« L’heure est grave », a jugé François-Noël Buffet, ministre auprès du ministre de l'Intérieur, lors de la remise du dernier rapport de la Mission interministérielle de vigilance et de lutte contre les dérives sectaires (Miviludes) sur la période 2022-2024. Les tendances sont « inquiétantes », avec des dérives sectaires « plus nombreuses, plus diffuses, plus précoces », a-t-il poursuivi.
En 2024, 4 571 signalements ou demandes d’informations ont été reçus, soit une hausse de 110 % par rapport à 2015 et de 50 % par rapport à 2020. La santé et le bien-être sont particulièrement concernés, arrivant pour la première fois en tête des dérives observées, souligne le rapport. Pendant la crise sanitaire, « l’expérience du confinement » a contribué à « aggraver la situation, singulièrement à l'égard des plus jeunes », qui représentent désormais 19 % des signalements, selon le ministre. Entre 2022 et 2024, 37 % des signalements et demandes d’informations portaient sur des dérives en santé et bien-être. Dans 80,6 % des cas, les dérives étaient le fait de non-professionnels de santé.
Des pratiques non conventionnelles au sein des hôpitaux
Les patients atteints de cancer sont une cible privilégiée des « charlatans et voyous de tout poil », selon les termes du ministre. Ils sont à l’origine de plus de la moitié des signalements concernant la santé. Ces patients sont particulièrement vulnérables lors de l’annonce de la maladie, en cas de rechute, lors de l’émergence d’un deuxième cancer ou en cas d’échec thérapeutique, relève le président de la Ligue contre le cancer, Philippe Bergerot.
La Miviludes s’inquiète également de la présence au sein même des hôpitaux des pratiques de soins non conventionnelles (PSNC) et déplore une « banalisation de leur recours, sans nécessairement de mises en garde ou d’encadrement médical », lit-on dans le rapport. Est aussi regrettée l’installation de centres « où peuvent se côtoyer professionnels de santé et intervenants en bien-être sans distinction franche et évidente pour l’usager ».
Perçues comme « douces », « complémentaires » voire « alternatives » et « finalement bénéfiques pour la santé », la grande majorité des PSNC « n'a pas été approuvée scientifiquement », rappelle la Miviludes. Ces pratiques se développent « de façon accélérée » au point qu’il « est courant de trouver des séances de Reiki, de magnétisme ou encore de “bol tibétain” dans les établissements publics de santé », est-il observé.
Le risque est que ces PSNC participent à éloigner certains patients des soins, voire à y renoncer. Et ce d’autant qu’un sondage Odoxa révèle que 16 % de la population générale aurait déjà renoncé à un traitement médical au profit d’une thérapie alternative (24 % chez les 25-34 ans).
La santé mentale, une préoccupation croissante
La santé mentale est par ailleurs l’objet de « préoccupations croissantes ». Ce marché « en pleine expansion » repose sur des praticiens ou des coachs « adeptes de pratiques psychothérapeutiques non maîtrisées, pouvant causer des dommages psychologiques graves, des hospitalisations et entraîner un éclatement des cellules familiales », est-il précisé.
Face aux risques spécifiques au domaine de la santé, la Miviludes a noué des partenariats avec les Ordres des professions de santé, portant notamment sur l’échange d’informations (nombre, nature et caractéristiques des situations à risque).
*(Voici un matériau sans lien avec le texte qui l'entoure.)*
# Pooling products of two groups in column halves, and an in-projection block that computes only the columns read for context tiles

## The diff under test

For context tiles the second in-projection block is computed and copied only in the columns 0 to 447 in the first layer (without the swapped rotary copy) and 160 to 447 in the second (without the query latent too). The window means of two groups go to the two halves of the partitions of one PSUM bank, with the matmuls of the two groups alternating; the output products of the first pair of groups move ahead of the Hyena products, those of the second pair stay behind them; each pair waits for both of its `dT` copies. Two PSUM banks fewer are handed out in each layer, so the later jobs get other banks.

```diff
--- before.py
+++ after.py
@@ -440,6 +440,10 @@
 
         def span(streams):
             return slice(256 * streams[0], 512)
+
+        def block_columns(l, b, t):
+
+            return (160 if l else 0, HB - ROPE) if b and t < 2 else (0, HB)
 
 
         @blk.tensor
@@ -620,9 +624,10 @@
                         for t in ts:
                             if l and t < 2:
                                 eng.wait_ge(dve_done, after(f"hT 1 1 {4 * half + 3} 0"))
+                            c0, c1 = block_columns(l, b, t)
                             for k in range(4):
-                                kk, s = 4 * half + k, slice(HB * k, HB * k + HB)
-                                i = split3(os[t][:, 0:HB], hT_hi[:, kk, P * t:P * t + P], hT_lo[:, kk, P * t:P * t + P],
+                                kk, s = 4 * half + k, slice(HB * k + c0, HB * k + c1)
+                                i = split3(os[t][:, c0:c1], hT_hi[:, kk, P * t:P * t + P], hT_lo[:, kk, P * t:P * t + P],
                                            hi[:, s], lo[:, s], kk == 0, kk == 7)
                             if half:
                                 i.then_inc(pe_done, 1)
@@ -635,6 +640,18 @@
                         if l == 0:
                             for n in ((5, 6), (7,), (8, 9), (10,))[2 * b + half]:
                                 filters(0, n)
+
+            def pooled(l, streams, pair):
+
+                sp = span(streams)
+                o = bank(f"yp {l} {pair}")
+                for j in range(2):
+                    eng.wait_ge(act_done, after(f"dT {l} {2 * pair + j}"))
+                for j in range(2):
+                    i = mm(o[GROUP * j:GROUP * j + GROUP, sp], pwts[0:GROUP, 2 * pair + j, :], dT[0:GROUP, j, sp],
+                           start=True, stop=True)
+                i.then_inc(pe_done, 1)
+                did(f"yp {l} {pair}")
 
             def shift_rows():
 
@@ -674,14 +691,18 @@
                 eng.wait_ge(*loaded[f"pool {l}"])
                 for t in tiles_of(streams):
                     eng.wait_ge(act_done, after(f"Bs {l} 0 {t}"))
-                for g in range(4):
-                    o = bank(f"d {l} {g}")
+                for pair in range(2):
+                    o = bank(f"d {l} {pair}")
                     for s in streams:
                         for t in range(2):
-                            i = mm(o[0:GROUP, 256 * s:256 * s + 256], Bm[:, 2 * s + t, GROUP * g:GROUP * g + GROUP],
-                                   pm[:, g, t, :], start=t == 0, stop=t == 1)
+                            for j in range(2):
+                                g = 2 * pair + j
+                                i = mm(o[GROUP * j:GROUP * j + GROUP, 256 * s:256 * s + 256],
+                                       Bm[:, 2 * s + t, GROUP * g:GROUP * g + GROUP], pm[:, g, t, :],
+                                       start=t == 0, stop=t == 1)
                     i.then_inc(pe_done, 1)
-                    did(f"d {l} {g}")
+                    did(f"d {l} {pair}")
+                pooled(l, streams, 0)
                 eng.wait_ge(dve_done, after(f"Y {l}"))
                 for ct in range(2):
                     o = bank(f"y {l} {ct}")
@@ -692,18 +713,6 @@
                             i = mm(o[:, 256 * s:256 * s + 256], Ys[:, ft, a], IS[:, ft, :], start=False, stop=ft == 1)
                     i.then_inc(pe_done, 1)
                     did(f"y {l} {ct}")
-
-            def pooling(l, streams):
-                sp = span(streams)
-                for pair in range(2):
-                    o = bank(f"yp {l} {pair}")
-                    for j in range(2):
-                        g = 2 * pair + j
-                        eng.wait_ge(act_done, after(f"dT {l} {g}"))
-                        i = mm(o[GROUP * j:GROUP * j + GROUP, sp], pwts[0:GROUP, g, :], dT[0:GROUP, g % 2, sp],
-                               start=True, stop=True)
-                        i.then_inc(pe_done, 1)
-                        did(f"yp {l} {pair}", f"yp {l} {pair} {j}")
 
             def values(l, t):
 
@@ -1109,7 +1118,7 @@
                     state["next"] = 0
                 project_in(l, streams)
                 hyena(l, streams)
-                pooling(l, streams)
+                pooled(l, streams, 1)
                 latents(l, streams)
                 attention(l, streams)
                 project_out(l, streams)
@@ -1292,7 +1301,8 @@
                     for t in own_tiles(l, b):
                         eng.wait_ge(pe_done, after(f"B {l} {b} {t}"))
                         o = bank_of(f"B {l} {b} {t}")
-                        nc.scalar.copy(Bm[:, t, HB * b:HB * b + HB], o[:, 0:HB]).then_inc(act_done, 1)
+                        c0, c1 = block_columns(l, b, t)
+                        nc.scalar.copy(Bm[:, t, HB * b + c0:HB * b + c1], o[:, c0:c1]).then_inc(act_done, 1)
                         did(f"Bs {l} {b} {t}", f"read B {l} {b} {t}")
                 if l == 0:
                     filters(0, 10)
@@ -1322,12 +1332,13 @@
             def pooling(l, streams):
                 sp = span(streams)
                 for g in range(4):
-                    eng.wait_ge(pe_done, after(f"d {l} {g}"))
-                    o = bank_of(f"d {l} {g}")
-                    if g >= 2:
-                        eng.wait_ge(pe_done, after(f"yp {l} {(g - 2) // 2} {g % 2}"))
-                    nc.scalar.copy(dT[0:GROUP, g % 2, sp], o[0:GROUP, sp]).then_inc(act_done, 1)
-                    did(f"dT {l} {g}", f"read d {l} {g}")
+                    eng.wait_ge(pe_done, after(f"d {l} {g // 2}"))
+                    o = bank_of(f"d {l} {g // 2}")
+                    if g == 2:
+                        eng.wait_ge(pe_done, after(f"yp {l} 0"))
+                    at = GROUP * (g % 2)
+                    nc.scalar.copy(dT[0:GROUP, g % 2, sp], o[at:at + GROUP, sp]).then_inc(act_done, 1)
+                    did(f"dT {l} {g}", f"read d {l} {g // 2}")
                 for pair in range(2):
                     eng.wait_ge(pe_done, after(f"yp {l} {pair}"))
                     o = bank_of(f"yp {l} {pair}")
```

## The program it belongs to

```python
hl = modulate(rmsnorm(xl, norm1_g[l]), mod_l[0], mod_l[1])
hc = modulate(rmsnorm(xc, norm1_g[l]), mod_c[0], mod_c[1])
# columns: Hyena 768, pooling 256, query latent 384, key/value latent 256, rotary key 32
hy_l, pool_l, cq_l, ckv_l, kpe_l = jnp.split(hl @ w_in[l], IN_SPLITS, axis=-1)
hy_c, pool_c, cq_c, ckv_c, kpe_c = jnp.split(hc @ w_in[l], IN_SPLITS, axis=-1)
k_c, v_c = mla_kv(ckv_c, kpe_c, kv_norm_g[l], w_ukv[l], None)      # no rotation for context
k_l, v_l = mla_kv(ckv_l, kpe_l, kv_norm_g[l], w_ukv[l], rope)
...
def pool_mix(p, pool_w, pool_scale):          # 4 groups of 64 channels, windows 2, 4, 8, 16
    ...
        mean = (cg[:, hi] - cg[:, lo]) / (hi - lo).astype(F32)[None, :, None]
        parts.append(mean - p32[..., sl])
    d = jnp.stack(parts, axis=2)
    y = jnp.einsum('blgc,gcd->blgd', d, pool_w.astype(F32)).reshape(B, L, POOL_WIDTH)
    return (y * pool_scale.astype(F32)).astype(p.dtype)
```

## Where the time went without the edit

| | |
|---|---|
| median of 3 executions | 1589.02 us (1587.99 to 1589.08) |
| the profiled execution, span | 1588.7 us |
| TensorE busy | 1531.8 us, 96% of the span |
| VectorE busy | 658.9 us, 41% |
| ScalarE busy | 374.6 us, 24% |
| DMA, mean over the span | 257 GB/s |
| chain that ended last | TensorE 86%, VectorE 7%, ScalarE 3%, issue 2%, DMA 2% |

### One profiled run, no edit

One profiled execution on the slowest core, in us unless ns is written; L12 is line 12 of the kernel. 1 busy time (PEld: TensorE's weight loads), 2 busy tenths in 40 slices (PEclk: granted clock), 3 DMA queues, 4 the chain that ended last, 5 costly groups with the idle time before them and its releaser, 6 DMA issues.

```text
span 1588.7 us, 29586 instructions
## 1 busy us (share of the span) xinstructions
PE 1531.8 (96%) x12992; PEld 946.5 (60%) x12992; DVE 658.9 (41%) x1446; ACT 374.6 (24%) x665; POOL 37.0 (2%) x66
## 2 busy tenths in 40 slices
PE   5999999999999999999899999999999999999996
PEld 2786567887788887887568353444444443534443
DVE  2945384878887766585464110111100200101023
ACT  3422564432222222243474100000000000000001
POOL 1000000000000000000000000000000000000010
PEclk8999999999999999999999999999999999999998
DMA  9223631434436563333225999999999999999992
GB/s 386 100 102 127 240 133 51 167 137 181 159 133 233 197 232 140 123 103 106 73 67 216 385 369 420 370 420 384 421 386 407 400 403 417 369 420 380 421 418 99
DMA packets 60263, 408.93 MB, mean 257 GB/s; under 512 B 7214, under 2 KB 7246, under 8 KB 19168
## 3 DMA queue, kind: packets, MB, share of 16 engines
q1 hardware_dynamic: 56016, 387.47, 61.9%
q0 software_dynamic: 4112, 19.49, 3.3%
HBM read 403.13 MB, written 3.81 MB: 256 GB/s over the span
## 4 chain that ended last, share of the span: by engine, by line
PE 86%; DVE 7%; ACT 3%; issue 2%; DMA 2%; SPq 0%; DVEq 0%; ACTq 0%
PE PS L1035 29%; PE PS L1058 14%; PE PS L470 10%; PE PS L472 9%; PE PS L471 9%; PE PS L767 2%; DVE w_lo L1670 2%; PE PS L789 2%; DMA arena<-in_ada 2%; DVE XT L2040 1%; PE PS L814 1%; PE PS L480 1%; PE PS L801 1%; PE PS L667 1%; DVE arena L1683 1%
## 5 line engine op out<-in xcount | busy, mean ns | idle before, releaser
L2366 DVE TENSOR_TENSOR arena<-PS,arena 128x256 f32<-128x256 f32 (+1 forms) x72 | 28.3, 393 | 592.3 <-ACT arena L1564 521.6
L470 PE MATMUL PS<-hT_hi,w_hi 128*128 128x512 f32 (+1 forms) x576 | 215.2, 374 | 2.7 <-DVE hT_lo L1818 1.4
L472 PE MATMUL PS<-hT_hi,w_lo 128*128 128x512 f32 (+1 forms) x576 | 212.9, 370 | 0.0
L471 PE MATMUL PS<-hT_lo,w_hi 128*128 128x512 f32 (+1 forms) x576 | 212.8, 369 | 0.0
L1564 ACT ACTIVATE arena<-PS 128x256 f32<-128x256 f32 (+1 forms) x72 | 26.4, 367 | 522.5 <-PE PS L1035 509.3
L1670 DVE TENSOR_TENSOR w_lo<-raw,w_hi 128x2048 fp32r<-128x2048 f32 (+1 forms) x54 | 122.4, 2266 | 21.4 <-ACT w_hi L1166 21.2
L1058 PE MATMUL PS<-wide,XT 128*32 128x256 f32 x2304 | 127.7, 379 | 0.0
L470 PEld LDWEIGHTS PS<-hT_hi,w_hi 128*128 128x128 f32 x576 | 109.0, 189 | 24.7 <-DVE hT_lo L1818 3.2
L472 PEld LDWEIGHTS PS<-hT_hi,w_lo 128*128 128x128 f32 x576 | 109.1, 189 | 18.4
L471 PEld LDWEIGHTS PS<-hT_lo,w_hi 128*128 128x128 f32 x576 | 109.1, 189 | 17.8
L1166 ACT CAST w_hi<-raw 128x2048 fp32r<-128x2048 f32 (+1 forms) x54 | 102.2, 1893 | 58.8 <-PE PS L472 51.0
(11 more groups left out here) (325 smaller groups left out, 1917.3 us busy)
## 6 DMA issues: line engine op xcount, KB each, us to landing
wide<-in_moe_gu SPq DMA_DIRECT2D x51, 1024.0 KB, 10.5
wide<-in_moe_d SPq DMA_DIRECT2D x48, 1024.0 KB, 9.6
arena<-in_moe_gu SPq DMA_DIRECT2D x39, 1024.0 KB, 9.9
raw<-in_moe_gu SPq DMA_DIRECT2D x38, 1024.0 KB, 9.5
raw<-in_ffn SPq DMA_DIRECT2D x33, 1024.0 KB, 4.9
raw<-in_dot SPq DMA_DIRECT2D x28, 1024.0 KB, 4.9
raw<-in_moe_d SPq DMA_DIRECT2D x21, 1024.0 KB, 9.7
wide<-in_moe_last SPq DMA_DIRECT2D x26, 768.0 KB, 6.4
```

Un partenariat avec la Ligue contre le cancer a également été renouvelé ce 8 avril, avec l’ambition de sécuriser les soins de support proposés aux patients. L’enjeu, explique Philippe Bergerot, est d’informer les malades des « dérives potentielles » et de les orienter vers des soins de support validés. Ce partenariat permet à la Miviludes de « s’adresser aux patients », ajoute son président, Serge Blisko. La convention prévoit également l’intégration dans les comités départementaux de la Ligue d’un « référent Miviludes ».